他轉過身來,干凈的白襯衫被微風撩起一角,精致的眉眼里卻掠過一絲不耐煩,連聲音也冷了下來。
“溫渺,你能別這么沒勁嗎。”
談錢就很沒勁嗎?男女朋友之間也得明算賬吧,哪能什么都要他付?
可賀斯揚完全不這么認為。
五百元對他來說,是一頓日料的錢,一雙球鞋的錢,是開一晚上房間的錢。居然有男生連這點小錢都要跟女朋友計較?
賀斯揚瞧不起這種人。
他不知道的是,這點微不足道的小錢,等于溫渺高三一整個月的生活費。
不想欠賀斯揚什么,她愈發努力地攢零花錢,有一陣還收集模擬卷,偷偷倒賣給其他學校的人,每一張卷子掙兩元。
即便如此,五百元依舊是個很遙遠的數字。
而當她告訴他,要給貍花貓取名五百,紀念那昂貴的五百塊時……
賀斯揚不可置信地瞪著她,好像在說你開什么玩笑?
就是這些許多許多的不合適,橫亙在他們之間。
溫渺甚至已經想好,等錢還清,就找個時間和他認真談一次,如果談不攏,或許分開對彼此都好。

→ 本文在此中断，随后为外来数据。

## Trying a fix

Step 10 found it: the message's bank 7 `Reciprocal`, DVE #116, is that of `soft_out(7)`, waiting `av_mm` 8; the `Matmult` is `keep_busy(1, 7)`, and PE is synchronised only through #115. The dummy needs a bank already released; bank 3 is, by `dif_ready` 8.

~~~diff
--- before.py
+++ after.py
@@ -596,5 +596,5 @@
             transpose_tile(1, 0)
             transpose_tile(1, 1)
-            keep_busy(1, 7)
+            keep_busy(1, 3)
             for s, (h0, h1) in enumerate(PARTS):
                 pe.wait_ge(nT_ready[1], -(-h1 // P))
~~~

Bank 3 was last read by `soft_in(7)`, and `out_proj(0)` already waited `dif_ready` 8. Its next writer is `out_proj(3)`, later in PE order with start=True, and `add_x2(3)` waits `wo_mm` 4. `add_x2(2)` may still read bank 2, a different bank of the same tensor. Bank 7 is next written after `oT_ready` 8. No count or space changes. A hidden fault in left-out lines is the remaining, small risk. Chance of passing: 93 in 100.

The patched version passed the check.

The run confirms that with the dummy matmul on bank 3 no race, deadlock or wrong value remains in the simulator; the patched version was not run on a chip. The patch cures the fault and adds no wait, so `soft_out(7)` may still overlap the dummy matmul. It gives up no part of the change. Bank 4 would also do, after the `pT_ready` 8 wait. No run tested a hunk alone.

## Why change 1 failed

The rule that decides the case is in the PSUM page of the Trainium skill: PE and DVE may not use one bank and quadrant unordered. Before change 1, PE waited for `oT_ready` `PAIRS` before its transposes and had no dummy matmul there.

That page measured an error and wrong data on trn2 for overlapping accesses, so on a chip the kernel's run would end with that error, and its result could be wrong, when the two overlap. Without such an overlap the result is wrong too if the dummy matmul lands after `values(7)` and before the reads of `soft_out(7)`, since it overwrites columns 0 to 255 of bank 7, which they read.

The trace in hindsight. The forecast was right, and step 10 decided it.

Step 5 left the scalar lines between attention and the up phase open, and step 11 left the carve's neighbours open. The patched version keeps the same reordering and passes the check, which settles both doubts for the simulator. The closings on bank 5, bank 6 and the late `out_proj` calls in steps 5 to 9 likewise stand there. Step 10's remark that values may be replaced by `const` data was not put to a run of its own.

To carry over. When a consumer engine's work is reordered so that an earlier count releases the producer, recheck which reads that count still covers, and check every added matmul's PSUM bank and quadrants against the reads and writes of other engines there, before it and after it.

過了幾天,溫渺獨自去打疫苗,護士隨口說,“記得下周來打最后一針。”
溫渺一愣:“最后一針?國產疫苗不是要打五針嗎?”
護士抬頭,表情比她更疑惑:“你打的一直是進口疫苗啊!”
溫渺瞳孔微睜,怔怔望著護士,只依稀聽到護士向她解釋。
“進口的反應小,還能少挨幾針……小姑娘,你男朋友可是特意交代的,說給你用最好的。一千塊一針呢,他真是舍得……”
空氣突然變得安靜。
有些往事,就像一張被擱置多年的舊照片,當時只道是尋常,如今卻在猝不及防的回憶過后——忽然,浮現出清晰到刺目的細節。
賀斯揚一直是這樣,什么也不說,只是默默地把最好的推到她面前。可她呢?她這個只會衡量得失、計算進退的膽小鬼,居然一直在心里悄悄排練著離開他的戲碼。
就連他們一起養的那只貓,又怎能叫“五百”?
它應該叫?
芊芊?
溫渺擦拭傷口的動作一頓。
一個模糊卻洶涌的念頭忽然擊中她,她懵懵懂懂地抬起頭。
可是,她的前方再也沒有他了。
……
“你今天興致不高啊。”在一家高檔日料店的包廂里,江潮忽然冒出一句。
賀斯揚從手機上抬起眼,淡淡地說,“我打心底里歡迎靜年的到來。”
凌銳的三個創始人之一,以雄辯聞名的法律系大才女許靜年也要來江城了。
她給出的說法是,北京總部已經發展成熟,要南下親自監督二位男士對江城分部的建設工作。
但只有江潮知道,看似風風火火的許鋼炮,藏著一個不為人知的心事。
“歡迎嗎?我看你根本是心不在焉。”
江潮認真觀察了一下賀斯揚,再次肯定地說,“從上個月回到江城的那一刻起,你就已經開始心不在焉。”
賀斯揚扣下手機,屏幕上的新聞頁面還亮著光,標題一行大字——“傳奇戰隊vex再次登上領獎臺,創造中國電競歷史!”